All of which to some extent explains why Stephen Hawking and Albert Einstein are so popular. You didn’t really need to read A Brief History of Time, Hawking’s classic work of cosmology, because merely holding it in your hand was enough to make you feel as if you had somehow transcended terrestrial constraints. All you had to do was buy the book. The publishers were happy either way. You had this strange sense of flying high above time and space, seeing it all laid out below you, as if you were in a plane, between time zones, floating free, momentarily liberated from gravity, entropy and death. In an intellectual sort of way, it was like being taken up to heaven or shot through a black hole and out the other side into a better place. Similarly Einstein. This is the ultimate paradox of relativity theory: that by contemplating relativity, you become a supremely non-relativistic being, no longer handcuffed to a particular location or speed, but rather overseeing the totality, grasping it as a single entity.
But the whole problem of modern cosmology, according to the brilliant theoretical physicist, Lee Smolin, is that the cosmologists themselves think in mathematical terms, as if the laws they were describing were beyond time. You don’t have to be deeply acquainted with quantum mechanics to get this. Anyone who ever did geometry at school will recall that the angles of a triangle add up to 180 degrees. Or that the circumference of a circle is 2πr. The point about these rules is that they always apply, anywhere and everywhere. A square is always a square, a pentagon always has five sides, by definition. This is truth, at the level of tautology. And physicists, argues Smolin in his neo-existentialist Time Reborn, steep the object of all the theories, the cosmos itself, in the properties of the language used to give it expression. But mathematics, although beautiful, is not real. Survey the universe, if you will, and find me a “point”, for example. It can’t be done. The universe is, in fact, pointless.

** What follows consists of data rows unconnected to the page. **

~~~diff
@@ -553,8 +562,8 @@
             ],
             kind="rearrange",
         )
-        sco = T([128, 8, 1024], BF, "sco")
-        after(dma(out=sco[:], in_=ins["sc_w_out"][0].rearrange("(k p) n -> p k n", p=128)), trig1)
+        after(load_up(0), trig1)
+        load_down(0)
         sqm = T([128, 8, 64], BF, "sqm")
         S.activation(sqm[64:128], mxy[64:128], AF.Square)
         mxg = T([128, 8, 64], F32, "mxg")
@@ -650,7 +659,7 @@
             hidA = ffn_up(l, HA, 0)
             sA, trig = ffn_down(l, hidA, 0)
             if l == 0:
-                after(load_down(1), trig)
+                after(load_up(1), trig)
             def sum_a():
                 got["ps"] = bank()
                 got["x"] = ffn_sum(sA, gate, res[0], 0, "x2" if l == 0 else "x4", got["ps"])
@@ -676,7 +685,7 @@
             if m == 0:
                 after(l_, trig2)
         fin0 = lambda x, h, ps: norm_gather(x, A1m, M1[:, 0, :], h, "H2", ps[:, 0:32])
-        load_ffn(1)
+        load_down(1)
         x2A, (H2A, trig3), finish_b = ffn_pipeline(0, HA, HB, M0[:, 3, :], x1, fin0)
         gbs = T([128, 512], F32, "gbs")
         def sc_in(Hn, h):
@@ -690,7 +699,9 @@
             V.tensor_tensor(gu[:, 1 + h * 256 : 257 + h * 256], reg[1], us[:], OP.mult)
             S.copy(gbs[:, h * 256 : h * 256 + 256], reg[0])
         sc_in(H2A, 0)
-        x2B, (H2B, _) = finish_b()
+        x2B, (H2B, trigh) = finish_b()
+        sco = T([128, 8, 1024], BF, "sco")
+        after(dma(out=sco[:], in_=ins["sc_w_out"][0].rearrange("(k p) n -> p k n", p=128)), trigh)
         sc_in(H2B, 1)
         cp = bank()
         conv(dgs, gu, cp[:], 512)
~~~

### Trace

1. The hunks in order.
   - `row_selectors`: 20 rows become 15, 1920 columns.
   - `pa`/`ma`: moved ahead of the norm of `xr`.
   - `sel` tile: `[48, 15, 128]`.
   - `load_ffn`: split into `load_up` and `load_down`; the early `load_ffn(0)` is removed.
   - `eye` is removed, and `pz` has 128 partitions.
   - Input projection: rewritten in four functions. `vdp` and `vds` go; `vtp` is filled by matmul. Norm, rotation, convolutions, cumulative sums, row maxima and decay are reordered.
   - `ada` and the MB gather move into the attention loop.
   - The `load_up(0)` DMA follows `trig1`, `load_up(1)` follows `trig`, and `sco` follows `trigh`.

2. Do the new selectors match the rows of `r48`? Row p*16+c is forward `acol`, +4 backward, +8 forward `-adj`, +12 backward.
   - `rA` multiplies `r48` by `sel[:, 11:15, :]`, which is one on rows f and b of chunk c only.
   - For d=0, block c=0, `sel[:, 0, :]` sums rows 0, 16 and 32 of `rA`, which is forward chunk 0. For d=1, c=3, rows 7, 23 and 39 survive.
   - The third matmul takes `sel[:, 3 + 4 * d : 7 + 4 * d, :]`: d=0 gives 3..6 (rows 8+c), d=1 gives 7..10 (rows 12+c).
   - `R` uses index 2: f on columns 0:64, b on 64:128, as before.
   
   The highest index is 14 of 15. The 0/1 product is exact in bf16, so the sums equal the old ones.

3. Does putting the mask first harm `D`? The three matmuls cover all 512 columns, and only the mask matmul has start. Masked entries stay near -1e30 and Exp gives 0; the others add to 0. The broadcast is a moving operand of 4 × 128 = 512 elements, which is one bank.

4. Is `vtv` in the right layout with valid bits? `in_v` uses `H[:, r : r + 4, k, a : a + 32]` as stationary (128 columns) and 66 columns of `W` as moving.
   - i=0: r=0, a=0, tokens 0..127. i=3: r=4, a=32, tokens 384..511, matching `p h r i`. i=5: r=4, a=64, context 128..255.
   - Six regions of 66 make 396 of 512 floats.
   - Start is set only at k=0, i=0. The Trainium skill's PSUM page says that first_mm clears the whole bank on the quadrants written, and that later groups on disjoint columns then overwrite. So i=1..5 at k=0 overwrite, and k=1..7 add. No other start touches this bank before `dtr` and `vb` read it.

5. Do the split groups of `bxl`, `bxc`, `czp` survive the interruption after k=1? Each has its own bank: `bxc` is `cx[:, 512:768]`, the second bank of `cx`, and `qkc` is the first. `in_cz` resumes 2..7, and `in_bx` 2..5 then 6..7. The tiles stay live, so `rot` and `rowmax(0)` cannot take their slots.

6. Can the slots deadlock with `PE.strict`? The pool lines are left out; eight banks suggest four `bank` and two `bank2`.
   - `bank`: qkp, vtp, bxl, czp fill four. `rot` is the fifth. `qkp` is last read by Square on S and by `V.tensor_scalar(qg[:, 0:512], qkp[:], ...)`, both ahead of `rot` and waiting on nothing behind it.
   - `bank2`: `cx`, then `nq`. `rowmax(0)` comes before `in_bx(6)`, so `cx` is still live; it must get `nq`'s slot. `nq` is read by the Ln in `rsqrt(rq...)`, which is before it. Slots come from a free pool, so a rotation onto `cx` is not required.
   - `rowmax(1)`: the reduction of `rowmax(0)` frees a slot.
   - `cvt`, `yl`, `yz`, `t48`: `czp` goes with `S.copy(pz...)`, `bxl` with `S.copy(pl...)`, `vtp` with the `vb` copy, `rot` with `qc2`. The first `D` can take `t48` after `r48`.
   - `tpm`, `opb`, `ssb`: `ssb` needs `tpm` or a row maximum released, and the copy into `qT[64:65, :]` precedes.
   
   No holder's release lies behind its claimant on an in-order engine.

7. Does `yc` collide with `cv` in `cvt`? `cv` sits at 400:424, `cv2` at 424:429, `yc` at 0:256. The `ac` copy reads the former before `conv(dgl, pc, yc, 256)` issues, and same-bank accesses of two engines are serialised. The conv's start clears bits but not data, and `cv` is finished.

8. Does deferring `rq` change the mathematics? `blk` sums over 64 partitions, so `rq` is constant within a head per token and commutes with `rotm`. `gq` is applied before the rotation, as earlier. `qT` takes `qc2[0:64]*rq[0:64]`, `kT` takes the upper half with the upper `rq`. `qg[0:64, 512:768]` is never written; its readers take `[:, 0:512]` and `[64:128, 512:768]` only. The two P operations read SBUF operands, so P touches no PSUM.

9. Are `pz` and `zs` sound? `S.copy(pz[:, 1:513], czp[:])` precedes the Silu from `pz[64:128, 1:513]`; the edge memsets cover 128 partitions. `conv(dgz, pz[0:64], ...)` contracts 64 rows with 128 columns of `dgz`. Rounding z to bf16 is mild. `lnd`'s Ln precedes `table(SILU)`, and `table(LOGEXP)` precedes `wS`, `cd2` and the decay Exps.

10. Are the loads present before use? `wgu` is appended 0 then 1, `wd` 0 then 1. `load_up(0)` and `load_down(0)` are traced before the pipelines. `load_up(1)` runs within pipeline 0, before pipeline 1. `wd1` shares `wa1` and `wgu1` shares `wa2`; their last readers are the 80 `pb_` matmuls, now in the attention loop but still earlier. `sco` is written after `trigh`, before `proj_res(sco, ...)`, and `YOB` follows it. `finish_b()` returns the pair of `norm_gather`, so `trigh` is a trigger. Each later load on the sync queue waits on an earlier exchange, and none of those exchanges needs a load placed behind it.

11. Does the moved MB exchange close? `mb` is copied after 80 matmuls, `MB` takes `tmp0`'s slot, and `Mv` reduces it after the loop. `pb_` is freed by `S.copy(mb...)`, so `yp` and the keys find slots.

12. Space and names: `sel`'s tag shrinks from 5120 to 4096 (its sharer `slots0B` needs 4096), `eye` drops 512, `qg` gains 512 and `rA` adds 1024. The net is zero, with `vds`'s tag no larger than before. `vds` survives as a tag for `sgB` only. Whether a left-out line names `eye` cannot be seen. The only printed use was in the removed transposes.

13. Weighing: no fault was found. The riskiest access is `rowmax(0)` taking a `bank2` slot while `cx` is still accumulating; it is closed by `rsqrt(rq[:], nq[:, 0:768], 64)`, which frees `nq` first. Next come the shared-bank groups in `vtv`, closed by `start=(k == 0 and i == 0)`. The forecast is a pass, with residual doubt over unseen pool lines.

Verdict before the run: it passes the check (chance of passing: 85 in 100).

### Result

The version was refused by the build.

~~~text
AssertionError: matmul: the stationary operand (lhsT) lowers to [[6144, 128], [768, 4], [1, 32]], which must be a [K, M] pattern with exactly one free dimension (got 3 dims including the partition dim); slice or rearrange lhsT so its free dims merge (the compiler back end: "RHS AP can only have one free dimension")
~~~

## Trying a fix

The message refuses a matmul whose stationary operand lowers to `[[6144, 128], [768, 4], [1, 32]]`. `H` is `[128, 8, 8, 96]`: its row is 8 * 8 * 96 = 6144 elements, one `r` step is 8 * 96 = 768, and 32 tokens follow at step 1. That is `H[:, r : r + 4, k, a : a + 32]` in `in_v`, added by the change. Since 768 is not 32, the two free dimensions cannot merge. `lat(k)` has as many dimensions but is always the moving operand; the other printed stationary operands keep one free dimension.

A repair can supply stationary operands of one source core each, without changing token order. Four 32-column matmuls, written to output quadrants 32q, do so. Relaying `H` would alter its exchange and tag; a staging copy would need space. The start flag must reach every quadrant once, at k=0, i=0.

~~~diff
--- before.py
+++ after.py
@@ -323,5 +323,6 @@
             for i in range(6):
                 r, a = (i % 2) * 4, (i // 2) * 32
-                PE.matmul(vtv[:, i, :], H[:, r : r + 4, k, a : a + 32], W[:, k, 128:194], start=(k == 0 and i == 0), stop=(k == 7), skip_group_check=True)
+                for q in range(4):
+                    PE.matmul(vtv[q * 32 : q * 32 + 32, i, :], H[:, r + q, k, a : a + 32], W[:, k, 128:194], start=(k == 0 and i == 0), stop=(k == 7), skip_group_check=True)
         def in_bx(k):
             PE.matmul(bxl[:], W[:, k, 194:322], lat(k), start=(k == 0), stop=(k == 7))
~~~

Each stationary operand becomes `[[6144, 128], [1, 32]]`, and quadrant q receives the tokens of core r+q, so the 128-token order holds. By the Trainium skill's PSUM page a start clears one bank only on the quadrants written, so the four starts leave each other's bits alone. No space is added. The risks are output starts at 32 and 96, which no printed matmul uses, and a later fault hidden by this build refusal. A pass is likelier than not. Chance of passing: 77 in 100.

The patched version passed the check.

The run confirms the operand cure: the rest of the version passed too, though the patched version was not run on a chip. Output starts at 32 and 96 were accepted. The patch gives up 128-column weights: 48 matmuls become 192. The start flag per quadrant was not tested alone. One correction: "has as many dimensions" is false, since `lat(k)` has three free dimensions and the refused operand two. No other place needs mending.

Sir Isaac Newton, once described as the “last alchemist”, with his concept of absolute time, saw his scientific work as providing ballast for his theology. But even contemporary physics tends towards metaphysics, because time is dissolved right out of the equation. General relativity absorbs time into “spacetime”, which is a form of geometry, and therefore timeless or time-reversible. The “arrow of time” can seem to go either way, without making a lot of difference to anything. There is no “t” in e=mc2, for example, and mere mass gets transmuted into very speedy bands of radiant light or pure and unconstrained explosions of energy. The experience we have of time passing (and thus living and dying) is dismissed as unreal.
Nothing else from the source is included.